Io e un mio amico giungevamo in città dai nostri paesini collinari alle 7.20 (levataccia alle 6.00, corriera alle 6.40!) e, nell'attesa che la scuola aprisse, c'intrufolavamo nella vecchia libreria di via Piave, dove un'anziana signora tolmezzina (a che ora si svegliava, lei?!) ci accoglieva con la sua burbera e taciturna cortesia a serrande semiaperte e ci lasciava girovagare tra gli scaffali dove potevano scartabellare a nostro piacimento libri d'ogni genere, dimensione, contenuto e fattura. Eravamo pessimi clienti, ovviamente, stante la nostra giovanissima età e la cronica penuria di soldi, ma l'anziana proprietaria non sembrava dare troppo peso alla cosa e ci assecondava, lasciandoci girovagare e curiosare anche nel retrobottega delle scansie, mentre accendeva il riscaldamento o spolverava o compilava scartoffie propedeutiche alla sua giornata di lavoro.
Sono trascorse ere geologiche da allora, ma a ripensarci è stupefacente riconoscere che certi, magari trascurati, imprinting sono fondamentali.
Così, oggi, nella mia amatissima vecchia casa di Zovello, dove adoro ritirarmi a leggere, scrivere, suonare, pensare, campeggia proprio di fronte al caminetto una buona riproduzione in stampa su tela di Starry Night di Van Gogh (l'originale non posso permettermelo, purtroppo!).

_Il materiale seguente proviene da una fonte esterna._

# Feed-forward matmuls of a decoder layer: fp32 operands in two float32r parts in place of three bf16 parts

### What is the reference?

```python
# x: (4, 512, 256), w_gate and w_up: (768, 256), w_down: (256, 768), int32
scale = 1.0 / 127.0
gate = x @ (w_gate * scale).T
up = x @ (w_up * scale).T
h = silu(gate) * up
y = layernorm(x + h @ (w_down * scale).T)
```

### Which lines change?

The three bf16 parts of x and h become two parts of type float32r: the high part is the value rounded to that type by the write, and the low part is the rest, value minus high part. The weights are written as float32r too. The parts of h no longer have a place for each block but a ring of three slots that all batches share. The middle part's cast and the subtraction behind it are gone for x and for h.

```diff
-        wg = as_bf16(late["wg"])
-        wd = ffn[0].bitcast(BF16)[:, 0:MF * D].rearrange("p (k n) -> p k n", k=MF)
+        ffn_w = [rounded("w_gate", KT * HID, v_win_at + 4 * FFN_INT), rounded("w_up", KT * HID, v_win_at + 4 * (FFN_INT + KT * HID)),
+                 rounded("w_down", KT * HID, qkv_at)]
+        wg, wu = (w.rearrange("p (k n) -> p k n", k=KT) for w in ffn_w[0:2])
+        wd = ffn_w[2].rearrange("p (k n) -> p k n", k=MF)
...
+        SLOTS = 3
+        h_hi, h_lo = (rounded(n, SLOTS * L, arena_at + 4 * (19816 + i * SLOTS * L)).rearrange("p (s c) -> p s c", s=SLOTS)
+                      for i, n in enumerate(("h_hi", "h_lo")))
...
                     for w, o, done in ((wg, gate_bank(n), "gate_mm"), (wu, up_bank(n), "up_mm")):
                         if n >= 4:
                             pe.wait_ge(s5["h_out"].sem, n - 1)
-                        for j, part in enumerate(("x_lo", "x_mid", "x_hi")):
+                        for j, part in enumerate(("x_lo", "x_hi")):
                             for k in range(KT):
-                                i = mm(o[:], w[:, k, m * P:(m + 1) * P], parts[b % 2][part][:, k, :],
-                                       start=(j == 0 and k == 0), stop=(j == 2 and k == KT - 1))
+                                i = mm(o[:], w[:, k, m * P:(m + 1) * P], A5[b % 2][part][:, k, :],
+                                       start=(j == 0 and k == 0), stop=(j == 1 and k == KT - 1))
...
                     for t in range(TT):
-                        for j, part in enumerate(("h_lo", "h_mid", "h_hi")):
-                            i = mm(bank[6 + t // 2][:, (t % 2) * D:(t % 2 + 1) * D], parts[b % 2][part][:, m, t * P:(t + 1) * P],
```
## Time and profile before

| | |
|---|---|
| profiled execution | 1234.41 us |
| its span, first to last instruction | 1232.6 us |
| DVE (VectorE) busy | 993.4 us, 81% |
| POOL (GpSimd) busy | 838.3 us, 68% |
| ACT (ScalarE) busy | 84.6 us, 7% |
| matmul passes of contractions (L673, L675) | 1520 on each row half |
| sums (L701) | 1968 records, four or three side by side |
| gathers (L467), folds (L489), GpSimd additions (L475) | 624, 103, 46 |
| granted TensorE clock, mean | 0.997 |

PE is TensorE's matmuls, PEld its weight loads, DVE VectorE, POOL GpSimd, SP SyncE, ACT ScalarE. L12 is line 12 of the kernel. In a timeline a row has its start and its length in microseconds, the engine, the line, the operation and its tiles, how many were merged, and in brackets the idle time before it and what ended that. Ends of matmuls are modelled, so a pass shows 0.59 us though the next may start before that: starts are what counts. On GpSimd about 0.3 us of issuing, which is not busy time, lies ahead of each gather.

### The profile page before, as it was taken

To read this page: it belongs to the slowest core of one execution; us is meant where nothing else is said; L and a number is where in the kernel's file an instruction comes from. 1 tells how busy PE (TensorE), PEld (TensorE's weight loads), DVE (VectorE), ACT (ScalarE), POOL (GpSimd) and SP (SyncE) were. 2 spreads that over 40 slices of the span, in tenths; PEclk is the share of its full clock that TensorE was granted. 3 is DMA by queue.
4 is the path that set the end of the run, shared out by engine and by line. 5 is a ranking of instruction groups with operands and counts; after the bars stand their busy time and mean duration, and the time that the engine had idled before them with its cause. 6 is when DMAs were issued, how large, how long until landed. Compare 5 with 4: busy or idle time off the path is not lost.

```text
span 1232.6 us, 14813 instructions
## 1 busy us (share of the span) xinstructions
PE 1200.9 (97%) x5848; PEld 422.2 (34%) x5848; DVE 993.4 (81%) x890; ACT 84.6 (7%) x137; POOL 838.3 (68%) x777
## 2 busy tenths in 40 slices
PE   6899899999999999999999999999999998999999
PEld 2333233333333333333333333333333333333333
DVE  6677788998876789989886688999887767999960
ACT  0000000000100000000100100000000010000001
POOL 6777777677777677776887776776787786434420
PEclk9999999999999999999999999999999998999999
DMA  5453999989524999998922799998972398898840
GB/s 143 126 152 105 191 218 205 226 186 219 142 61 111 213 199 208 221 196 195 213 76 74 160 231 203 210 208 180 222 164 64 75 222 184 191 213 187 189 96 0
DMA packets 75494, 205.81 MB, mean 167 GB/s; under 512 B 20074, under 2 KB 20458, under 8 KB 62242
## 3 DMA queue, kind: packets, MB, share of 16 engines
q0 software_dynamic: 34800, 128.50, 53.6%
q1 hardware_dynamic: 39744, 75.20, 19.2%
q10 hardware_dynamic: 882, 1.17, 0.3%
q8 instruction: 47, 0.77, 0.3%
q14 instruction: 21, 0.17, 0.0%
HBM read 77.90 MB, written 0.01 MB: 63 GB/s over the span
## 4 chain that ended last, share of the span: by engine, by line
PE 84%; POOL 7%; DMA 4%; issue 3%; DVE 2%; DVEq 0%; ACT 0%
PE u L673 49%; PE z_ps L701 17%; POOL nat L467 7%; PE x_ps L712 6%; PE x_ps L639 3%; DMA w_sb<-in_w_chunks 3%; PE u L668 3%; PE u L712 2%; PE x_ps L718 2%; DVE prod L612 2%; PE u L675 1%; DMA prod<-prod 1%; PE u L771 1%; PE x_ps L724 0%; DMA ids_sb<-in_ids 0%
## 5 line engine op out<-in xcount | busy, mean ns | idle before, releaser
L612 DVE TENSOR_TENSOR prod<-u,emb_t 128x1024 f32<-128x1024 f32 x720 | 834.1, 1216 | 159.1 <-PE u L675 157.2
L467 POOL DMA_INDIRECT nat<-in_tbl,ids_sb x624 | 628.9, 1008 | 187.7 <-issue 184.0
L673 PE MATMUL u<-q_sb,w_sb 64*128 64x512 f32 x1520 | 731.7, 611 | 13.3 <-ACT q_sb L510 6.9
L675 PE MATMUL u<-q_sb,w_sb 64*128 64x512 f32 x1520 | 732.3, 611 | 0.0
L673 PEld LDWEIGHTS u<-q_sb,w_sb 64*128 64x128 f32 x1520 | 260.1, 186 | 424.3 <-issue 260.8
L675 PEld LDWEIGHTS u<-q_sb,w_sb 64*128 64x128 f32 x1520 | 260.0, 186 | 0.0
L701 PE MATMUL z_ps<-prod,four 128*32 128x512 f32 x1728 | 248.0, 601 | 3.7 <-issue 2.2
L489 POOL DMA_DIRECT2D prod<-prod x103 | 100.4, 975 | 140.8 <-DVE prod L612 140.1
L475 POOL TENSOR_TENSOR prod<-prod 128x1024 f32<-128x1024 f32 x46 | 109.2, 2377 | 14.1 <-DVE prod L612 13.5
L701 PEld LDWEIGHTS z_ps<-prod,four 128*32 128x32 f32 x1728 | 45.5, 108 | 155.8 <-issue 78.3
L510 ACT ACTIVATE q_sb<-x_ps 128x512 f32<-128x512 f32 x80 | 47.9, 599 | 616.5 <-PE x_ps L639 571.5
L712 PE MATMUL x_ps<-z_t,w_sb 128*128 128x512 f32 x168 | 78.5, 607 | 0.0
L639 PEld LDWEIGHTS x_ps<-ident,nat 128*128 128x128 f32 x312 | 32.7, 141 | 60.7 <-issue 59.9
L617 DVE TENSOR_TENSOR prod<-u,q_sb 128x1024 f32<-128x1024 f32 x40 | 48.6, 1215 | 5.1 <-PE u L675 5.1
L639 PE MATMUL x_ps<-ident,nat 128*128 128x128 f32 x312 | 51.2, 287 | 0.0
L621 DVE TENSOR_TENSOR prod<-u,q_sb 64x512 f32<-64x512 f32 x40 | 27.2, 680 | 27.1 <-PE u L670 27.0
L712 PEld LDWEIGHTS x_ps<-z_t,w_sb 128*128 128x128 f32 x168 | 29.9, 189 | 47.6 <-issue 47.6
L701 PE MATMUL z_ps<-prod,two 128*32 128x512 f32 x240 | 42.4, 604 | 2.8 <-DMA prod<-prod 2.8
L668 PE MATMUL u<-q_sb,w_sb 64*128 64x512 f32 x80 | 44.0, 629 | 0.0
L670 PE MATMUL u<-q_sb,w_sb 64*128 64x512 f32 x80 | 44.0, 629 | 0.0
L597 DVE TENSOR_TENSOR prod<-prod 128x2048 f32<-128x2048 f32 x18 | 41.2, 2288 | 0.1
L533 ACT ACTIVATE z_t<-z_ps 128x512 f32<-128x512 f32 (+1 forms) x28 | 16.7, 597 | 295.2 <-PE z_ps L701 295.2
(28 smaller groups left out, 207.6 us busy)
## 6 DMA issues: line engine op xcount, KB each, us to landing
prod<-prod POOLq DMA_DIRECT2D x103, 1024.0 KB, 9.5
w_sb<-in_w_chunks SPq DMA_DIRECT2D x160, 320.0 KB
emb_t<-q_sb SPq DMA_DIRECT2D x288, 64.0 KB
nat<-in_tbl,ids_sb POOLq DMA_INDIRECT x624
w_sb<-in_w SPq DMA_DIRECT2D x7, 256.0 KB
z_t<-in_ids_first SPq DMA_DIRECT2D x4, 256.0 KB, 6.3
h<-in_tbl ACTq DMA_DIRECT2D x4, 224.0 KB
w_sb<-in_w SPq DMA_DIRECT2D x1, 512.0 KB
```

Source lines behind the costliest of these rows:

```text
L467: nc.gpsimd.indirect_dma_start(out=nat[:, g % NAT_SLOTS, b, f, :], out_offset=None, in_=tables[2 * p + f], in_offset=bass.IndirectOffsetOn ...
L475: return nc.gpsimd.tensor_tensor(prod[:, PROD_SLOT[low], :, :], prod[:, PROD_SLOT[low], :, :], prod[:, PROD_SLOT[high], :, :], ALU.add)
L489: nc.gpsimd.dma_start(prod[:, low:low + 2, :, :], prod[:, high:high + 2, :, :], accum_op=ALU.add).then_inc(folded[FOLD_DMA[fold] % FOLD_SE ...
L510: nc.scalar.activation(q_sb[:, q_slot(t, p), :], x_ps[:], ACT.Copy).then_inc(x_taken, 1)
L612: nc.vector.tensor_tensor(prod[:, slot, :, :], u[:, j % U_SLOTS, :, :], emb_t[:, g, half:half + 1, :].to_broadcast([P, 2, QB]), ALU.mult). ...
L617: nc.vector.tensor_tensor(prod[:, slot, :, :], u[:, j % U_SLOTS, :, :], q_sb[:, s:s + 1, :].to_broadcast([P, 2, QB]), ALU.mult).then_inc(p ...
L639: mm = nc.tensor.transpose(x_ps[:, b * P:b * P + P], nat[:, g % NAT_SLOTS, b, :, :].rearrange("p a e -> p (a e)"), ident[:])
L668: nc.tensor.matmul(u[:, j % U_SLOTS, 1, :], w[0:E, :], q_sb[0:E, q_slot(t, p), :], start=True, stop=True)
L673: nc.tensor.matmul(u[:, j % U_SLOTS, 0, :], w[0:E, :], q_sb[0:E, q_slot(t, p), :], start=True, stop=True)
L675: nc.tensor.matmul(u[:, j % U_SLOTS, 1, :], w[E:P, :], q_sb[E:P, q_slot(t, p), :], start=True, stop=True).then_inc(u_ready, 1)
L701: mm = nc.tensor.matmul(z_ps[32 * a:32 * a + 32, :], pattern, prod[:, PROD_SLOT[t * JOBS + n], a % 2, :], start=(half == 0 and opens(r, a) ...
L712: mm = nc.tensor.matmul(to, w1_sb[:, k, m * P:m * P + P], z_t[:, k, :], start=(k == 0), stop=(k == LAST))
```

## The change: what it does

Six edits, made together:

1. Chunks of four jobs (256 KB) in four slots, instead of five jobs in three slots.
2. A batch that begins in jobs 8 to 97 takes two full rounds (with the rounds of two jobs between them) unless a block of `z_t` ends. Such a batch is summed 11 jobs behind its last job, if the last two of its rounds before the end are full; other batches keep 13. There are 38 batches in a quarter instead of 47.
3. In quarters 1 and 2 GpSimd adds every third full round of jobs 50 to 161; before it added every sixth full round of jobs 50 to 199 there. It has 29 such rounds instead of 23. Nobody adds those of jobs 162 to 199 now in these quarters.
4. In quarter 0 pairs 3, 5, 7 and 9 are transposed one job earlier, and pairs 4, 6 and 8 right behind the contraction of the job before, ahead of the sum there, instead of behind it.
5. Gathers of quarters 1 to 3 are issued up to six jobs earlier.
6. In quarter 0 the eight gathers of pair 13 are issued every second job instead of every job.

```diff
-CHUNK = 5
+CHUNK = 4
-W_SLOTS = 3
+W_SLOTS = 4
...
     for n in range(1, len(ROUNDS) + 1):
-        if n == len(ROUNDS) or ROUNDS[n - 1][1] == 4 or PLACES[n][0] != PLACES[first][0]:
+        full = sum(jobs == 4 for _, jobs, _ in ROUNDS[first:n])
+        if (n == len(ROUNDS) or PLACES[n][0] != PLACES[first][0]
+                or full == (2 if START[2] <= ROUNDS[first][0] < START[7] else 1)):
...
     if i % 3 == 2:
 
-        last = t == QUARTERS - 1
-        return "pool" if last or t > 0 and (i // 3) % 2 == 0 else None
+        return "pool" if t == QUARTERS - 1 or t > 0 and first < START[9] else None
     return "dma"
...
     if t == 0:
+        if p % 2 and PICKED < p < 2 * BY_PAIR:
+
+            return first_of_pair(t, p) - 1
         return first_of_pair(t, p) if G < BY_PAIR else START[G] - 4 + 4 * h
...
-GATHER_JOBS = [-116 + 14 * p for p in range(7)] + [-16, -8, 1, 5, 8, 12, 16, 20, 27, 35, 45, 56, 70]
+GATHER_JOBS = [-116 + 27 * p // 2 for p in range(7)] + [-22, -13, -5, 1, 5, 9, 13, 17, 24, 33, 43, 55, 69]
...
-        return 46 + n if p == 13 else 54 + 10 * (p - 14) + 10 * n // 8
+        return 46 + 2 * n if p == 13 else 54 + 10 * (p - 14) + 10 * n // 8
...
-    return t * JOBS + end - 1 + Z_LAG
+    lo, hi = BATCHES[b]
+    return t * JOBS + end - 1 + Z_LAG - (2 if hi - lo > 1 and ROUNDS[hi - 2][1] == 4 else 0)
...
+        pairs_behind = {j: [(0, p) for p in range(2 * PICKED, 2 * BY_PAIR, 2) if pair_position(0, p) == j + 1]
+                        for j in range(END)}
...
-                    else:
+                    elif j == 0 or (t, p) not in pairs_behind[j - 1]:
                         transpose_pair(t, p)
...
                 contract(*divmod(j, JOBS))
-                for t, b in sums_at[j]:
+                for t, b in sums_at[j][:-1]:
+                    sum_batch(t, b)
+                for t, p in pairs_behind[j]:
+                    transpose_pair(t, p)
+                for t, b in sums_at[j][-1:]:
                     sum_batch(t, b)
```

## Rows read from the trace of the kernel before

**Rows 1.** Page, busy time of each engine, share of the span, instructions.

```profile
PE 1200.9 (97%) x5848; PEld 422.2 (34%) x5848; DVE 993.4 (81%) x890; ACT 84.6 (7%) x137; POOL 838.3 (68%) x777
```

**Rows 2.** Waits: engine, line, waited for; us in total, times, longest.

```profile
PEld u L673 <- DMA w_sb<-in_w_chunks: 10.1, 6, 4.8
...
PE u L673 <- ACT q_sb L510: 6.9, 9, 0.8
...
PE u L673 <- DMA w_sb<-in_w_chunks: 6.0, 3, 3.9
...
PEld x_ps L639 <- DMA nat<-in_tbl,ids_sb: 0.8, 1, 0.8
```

Spesso, mentre sto leggendo o scrivendo o suonando, m'incanto a bocca aperta, come ogni bambino, a contemplare il quadro nella sua struggente, autentica e onirica bellezza e "il naufragar m'è dolce" in quelle girali-spirali di stelle-lune-soli vegliate dall'angosciante ombra del cupo cipresso fiammeggiante, mentre il paese - il gno paîs - sembra dormire in una cornice fiabesca da presepio punteggiata di luci solitarie con il campanile-ago a perforare ostinatamente e dolcemente il cielo.
Il tutto affondato in una dominante blue-blues, con l'ostinato, ma perdente, rivolto del giallo.
Allora non sapevo, ma poi ho scoperto che questo quadro ha ispirato un'altrettanto intensa e struggente canzone di Don McLean, Vincent.
Il buon Roberto Vecchioni ha più tardi "tradotto" e "tradito" (e in parte modificato melodicamente) questa canzone con la consueta sensibilità, ma anche con l'allure piuttosto ruffiana che spesso lo caratterizza, trasformandola in un'immaginaria emozionante lettera di Gauguin all'antico amico Van Gogh.
Personalmente continuo a preferire la versione di Don McLean.